### What you have to do:
Only one stretch of the data below should be repeated: the lines from the line containing "-616,17 +616,17 @@" through the line containing "t in range(2)]", inclusive, exactly as they are.

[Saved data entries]
──────────
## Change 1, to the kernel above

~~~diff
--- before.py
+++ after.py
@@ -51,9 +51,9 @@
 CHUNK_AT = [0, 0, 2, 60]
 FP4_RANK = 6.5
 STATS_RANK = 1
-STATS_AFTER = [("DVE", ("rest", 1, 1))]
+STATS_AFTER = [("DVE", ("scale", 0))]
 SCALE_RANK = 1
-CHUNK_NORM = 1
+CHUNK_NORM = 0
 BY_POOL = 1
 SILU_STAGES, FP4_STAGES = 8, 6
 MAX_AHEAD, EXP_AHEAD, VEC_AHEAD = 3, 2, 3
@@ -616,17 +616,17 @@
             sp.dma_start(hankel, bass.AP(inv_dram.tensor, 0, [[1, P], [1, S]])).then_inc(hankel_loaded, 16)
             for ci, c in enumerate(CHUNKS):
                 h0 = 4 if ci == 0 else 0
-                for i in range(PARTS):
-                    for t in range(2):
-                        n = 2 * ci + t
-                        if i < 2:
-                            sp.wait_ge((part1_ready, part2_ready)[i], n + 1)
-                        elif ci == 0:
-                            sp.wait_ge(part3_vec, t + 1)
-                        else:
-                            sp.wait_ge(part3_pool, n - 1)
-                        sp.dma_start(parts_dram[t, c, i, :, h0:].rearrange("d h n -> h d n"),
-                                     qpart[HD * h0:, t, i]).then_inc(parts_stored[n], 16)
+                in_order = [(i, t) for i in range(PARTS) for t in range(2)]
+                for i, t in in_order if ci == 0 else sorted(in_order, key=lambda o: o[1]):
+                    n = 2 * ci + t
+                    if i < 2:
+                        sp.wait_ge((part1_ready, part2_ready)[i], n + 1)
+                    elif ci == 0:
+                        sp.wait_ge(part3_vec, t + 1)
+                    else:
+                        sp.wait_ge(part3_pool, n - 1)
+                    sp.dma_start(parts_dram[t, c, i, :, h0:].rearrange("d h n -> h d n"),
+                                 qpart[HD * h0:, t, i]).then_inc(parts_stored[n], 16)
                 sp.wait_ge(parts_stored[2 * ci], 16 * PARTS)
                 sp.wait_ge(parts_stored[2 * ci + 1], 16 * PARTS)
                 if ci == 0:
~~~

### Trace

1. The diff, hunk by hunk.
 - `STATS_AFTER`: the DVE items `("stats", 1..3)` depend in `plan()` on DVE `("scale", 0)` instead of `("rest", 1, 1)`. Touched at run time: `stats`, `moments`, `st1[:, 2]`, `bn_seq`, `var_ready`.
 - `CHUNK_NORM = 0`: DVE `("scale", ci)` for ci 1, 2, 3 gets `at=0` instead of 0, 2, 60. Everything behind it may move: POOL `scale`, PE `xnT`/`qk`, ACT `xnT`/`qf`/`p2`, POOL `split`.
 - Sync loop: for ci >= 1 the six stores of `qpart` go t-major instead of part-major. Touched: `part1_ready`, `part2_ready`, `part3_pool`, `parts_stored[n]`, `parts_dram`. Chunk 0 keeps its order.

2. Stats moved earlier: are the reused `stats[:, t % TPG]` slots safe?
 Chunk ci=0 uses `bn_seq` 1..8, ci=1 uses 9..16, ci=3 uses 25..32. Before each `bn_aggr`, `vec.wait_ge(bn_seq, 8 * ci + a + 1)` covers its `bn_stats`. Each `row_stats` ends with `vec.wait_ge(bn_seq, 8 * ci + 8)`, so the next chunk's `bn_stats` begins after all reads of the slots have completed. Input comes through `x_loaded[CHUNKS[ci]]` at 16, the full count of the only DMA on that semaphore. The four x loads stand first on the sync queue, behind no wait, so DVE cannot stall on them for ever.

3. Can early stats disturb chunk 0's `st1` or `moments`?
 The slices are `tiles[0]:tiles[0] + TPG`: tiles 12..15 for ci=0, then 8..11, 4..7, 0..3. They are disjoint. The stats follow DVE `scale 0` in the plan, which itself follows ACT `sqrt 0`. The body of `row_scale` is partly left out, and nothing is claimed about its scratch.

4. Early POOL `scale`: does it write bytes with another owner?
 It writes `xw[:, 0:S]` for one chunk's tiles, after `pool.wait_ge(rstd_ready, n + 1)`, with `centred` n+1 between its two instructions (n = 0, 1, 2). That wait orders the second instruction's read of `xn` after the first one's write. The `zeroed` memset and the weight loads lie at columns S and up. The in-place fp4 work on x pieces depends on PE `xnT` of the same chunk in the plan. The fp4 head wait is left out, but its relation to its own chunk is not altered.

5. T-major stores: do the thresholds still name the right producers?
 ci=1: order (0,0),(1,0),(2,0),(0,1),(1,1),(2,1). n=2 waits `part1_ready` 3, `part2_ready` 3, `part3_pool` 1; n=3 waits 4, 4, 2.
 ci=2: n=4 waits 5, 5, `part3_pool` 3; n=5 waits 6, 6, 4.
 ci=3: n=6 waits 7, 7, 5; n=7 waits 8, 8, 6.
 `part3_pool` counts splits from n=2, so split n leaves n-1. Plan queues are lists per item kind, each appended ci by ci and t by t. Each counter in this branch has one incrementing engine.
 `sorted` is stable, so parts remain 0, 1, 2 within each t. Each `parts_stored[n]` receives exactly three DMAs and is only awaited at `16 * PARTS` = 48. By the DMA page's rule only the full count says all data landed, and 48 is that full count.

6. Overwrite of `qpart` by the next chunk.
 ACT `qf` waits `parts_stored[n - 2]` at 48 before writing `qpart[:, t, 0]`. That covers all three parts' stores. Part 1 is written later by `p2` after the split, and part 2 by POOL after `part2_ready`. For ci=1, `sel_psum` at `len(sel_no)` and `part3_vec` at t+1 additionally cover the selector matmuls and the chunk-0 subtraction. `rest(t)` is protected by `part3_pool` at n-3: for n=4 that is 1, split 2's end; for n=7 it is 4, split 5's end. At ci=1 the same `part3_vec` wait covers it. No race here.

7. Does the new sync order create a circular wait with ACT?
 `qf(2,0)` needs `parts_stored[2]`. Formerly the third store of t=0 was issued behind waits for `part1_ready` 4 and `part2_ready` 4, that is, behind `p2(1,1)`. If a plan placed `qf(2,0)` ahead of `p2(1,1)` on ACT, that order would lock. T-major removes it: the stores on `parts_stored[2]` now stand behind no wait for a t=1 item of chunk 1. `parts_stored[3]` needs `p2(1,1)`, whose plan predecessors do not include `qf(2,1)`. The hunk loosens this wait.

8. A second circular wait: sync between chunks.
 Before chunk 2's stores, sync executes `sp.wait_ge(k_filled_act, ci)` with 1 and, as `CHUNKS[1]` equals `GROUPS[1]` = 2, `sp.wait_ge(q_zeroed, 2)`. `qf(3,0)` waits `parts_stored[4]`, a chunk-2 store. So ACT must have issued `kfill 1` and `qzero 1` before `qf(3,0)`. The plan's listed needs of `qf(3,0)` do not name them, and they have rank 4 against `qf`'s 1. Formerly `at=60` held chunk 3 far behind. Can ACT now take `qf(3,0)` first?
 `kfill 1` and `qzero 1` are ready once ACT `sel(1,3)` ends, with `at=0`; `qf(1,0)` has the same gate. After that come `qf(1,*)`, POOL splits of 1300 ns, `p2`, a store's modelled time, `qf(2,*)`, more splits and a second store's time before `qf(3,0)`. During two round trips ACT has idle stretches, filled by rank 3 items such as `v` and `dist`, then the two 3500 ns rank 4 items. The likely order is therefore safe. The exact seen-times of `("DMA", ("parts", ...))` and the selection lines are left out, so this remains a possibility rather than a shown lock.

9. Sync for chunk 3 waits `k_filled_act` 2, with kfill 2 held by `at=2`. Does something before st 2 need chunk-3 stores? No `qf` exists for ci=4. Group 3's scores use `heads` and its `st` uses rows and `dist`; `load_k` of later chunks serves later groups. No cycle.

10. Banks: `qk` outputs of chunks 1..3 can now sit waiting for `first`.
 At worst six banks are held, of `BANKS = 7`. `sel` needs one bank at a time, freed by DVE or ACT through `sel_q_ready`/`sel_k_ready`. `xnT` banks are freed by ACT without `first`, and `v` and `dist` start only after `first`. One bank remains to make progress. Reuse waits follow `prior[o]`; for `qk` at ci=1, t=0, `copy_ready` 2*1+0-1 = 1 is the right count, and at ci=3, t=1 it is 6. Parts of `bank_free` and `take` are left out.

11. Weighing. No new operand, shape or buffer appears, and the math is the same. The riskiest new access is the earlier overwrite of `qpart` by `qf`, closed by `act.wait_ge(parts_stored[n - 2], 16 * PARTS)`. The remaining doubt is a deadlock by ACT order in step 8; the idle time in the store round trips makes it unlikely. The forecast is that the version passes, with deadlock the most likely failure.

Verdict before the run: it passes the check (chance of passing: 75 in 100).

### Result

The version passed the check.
──────────
### Solved problem:
@@ -616,17 +616,17 @@
             sp.dma_start(hankel, bass.AP(inv_dram.tensor, 0, [[1, P], [1, S]])).then_inc(hankel_loaded, 16)
             for ci, c in enumerate(CHUNKS):
                 h0 = 4 if ci == 0 else 0
-                for i in range(PARTS):
-                    for t in range(2):
-                        n = 2 * ci + t
-                        if i < 2:
-                            sp.wait_ge((part1_ready, part2_ready)[i], n + 1)
-                        elif ci == 0:
-                            sp.wait_ge(part3_vec, t + 1)
-                        else:
-                            sp.wait_ge(part3_pool, n - 1)
-                        sp.dma_start(parts_dram[t, c, i, :, h0:].rearrange("d h n -> h d n"),
-                                     qpart[HD * h0:, t, i]).then_inc(parts_stored[n], 16)
+                in_order = [(i, t) for i in range(PARTS) for t in range(2)]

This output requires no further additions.